Your goal
Go to the line holding "us | 40.5 us |" in the entries below and write out exactly every line down to and including the line holding "### Why the prediction was wrong".

The input
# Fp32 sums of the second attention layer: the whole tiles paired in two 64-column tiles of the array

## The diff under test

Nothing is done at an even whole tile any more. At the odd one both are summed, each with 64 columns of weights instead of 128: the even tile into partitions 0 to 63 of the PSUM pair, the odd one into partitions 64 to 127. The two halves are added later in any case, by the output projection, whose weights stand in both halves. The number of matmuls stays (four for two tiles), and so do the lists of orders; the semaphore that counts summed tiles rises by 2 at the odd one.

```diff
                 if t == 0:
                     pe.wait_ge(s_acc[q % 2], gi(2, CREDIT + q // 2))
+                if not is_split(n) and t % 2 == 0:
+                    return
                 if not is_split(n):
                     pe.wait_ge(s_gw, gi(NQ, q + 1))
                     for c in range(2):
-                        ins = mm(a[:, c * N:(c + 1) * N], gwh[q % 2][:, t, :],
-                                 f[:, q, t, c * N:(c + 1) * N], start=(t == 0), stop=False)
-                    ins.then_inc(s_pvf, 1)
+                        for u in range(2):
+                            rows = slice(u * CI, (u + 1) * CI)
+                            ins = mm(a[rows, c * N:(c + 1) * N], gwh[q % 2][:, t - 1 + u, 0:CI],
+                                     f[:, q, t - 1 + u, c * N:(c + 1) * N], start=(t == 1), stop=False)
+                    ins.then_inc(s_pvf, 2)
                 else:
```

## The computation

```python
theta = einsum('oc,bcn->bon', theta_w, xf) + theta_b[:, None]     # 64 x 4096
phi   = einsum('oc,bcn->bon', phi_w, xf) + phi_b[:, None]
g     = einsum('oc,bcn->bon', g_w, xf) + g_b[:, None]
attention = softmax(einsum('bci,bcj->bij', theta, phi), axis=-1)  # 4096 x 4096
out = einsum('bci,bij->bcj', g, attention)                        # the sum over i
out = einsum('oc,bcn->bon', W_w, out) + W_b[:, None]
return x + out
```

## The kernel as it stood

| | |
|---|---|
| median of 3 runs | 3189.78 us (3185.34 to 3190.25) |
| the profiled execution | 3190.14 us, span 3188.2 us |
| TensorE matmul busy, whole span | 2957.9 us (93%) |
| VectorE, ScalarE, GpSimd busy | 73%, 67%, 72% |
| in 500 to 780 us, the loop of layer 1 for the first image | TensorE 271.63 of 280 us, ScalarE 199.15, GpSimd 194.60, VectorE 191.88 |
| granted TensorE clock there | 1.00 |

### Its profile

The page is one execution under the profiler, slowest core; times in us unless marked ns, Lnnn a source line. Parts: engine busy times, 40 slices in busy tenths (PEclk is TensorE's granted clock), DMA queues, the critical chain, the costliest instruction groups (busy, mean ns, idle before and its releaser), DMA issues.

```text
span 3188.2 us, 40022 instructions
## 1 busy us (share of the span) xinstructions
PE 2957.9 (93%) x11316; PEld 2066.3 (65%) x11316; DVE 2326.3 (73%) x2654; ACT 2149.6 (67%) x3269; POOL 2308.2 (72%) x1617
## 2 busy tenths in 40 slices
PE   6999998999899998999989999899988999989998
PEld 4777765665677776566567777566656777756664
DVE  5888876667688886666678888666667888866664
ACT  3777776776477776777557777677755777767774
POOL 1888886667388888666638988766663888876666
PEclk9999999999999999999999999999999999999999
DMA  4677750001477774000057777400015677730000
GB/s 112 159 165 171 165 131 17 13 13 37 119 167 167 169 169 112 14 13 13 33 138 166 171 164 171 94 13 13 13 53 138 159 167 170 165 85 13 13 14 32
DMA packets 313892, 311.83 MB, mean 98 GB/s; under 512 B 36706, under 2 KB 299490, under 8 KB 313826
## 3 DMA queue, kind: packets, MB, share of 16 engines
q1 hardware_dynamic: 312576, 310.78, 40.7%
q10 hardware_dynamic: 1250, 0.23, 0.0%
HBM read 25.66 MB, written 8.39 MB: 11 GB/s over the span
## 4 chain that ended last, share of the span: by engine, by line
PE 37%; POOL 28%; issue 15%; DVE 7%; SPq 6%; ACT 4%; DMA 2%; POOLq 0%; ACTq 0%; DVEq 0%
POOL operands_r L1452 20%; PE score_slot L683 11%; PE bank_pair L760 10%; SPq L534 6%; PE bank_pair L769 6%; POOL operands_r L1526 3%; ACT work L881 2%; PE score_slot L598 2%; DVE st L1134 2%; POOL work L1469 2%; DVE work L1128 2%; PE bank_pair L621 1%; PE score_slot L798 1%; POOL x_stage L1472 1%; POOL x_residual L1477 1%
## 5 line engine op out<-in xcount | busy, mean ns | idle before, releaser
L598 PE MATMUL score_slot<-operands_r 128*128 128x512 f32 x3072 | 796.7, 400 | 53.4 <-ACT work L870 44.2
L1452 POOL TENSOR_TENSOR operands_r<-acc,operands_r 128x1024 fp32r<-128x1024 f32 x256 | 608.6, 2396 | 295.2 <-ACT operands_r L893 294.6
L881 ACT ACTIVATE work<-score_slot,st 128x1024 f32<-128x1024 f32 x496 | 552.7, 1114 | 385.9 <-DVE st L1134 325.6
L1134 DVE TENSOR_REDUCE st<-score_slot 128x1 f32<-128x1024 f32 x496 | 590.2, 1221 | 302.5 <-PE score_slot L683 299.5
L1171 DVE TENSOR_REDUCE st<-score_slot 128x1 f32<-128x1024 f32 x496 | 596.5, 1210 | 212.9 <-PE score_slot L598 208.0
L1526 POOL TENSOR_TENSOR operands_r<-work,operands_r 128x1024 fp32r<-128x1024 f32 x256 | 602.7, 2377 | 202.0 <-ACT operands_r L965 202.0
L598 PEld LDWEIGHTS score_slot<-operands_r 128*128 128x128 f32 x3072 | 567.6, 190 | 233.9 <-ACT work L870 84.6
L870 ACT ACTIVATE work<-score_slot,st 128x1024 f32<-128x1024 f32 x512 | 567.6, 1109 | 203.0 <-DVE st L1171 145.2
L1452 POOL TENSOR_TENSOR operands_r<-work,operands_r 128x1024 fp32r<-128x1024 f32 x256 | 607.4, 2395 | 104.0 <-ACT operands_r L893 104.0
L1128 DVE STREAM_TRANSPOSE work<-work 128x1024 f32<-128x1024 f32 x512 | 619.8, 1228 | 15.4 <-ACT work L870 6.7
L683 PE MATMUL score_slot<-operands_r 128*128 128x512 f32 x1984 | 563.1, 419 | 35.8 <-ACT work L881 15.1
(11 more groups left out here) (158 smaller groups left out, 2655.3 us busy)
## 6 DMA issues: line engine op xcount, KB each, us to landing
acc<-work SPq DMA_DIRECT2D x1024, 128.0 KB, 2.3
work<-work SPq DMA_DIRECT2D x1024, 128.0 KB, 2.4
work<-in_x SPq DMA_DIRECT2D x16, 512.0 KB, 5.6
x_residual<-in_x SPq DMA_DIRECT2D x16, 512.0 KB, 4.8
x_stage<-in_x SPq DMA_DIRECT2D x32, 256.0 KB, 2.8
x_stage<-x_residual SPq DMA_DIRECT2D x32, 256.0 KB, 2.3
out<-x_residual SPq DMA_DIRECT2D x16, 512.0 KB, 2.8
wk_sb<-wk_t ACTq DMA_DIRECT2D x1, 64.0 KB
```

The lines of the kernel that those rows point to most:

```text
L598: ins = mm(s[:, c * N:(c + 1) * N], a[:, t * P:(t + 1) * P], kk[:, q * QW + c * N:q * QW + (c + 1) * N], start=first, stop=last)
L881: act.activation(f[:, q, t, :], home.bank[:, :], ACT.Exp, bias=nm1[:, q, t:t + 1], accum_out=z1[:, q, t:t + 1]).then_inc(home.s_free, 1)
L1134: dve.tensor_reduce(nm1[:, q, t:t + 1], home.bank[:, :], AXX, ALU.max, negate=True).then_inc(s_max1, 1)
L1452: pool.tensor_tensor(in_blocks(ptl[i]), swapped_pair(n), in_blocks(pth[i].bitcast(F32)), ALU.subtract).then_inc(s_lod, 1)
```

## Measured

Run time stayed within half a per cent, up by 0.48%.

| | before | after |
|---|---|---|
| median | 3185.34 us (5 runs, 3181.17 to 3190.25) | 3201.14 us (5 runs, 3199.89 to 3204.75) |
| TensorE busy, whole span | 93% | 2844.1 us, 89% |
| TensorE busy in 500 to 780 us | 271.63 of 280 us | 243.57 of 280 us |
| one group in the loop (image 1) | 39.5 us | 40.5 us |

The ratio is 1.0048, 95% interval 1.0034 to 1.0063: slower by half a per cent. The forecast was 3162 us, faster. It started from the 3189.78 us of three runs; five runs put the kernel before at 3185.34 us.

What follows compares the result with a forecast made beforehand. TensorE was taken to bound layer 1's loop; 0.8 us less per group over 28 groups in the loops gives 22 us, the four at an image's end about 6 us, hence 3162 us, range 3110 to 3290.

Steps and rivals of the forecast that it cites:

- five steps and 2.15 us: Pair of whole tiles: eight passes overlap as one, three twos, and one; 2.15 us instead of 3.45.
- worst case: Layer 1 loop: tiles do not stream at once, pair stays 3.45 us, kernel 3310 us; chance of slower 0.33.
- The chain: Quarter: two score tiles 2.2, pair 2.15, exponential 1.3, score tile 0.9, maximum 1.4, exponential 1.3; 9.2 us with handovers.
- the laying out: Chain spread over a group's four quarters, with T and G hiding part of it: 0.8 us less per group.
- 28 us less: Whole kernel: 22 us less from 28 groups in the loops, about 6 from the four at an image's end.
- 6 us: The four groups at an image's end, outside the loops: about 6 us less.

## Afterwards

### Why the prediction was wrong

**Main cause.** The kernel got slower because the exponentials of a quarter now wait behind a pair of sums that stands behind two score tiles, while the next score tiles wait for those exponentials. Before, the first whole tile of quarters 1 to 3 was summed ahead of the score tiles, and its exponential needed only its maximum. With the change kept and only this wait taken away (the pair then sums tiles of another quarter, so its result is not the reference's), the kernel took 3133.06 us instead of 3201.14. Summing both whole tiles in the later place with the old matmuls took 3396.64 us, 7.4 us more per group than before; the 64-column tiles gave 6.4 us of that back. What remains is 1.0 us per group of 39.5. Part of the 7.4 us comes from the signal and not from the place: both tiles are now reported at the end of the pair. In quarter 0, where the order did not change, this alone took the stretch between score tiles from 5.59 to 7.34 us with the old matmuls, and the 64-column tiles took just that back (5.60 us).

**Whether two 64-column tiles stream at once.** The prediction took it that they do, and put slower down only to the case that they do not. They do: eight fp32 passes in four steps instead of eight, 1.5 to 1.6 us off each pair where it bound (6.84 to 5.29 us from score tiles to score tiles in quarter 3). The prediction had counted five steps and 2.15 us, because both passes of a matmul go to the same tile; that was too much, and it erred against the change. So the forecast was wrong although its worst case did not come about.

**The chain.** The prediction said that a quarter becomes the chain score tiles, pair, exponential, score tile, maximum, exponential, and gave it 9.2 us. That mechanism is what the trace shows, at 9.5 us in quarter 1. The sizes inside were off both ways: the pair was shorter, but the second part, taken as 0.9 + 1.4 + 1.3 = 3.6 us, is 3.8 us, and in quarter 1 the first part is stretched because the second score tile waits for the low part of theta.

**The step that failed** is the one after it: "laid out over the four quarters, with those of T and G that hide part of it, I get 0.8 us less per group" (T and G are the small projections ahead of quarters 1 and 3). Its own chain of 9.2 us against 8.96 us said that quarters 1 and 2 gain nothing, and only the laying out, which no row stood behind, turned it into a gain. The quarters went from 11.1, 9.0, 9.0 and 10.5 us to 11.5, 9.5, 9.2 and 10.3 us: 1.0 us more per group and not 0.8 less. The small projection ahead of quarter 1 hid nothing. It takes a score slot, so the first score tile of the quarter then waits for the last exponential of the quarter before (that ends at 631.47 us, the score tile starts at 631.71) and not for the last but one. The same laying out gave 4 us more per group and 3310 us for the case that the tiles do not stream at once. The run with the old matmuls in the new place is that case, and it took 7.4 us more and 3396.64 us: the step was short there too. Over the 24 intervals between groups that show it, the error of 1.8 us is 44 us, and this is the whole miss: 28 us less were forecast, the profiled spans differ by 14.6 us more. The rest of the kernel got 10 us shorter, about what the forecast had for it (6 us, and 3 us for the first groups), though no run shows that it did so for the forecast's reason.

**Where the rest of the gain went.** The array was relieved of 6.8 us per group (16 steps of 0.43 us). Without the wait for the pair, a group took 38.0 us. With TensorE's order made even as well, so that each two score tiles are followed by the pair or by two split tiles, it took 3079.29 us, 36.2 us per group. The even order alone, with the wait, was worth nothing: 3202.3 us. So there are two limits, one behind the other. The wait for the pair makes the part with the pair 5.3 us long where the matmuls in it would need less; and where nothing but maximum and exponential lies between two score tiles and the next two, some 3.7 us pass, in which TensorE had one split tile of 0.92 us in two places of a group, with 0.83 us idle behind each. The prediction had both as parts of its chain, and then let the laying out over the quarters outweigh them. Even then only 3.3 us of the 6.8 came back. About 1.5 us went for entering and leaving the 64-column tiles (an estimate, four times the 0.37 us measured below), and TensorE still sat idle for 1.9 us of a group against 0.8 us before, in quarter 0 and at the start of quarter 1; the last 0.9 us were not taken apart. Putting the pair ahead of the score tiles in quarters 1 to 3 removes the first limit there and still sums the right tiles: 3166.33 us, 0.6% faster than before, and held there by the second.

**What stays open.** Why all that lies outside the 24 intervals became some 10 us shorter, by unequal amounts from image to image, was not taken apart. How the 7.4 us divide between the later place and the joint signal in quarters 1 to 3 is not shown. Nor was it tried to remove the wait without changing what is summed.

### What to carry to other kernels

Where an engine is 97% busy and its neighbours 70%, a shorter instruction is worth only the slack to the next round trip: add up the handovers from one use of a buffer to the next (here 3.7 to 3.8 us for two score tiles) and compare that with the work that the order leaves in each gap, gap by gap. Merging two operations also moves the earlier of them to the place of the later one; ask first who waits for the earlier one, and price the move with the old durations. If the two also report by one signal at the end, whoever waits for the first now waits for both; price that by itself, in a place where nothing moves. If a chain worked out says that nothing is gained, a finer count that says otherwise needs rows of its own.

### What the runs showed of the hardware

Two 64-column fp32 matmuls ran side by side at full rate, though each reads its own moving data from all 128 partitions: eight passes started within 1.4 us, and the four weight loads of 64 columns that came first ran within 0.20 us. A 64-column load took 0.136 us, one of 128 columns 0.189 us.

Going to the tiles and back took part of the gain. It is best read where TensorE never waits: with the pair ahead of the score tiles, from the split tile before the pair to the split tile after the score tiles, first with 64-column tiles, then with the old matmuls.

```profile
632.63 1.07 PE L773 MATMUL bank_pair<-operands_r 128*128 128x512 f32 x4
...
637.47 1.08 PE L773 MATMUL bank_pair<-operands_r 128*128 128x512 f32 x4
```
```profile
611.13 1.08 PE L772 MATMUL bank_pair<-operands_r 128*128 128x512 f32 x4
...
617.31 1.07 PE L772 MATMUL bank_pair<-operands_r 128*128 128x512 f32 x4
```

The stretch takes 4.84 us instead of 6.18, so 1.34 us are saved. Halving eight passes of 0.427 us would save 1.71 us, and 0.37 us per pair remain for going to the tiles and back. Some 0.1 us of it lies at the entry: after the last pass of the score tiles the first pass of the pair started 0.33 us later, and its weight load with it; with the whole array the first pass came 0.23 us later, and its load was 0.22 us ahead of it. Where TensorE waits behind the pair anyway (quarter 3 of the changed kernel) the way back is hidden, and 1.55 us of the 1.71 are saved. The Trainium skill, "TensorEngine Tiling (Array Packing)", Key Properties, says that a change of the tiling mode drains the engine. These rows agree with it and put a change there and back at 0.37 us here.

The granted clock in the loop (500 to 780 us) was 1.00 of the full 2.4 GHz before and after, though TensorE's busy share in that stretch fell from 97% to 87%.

Exercise output
| one group in the loop (image 1) | 39.5 us | 40.5 us |

The ratio is 1.0048, 95% interval 1.0034 to 1.0063: slower by half a per cent. The forecast was 3162 us, faster. It started from the 3189.78 us of three runs; five runs put the kernel before at 3185.34 us.

What follows compares the result with a forecast made beforehand. TensorE was taken to bound layer 1's loop; 0.8 us less per group over 28 groups in the loops gives 22 us, the four at an image's end about 6 us, hence 3162 us, range 3110 to 3290.

Steps and rivals of the forecast that it cites:

- five steps and 2.15 us: Pair of whole tiles: eight passes overlap as one, three twos, and one; 2.15 us instead of 3.45.
- worst case: Layer 1 loop: tiles do not stream at once, pair stays 3.45 us, kernel 3310 us; chance of slower 0.33.
- The chain: Quarter: two score tiles 2.2, pair 2.15, exponential 1.3, score tile 0.9, maximum 1.4, exponential 1.3; 9.2 us with handovers.
- the laying out: Chain spread over a group's four quarters, with T and G hiding part of it: 0.8 us less per group.
- 28 us less: Whole kernel: 22 us less from 28 groups in the loops, about 6 from the four at an image's end.
- 6 us: The four groups at an image's end, outside the loops: about 6 us less.

## Afterwards

### Why the prediction was wrong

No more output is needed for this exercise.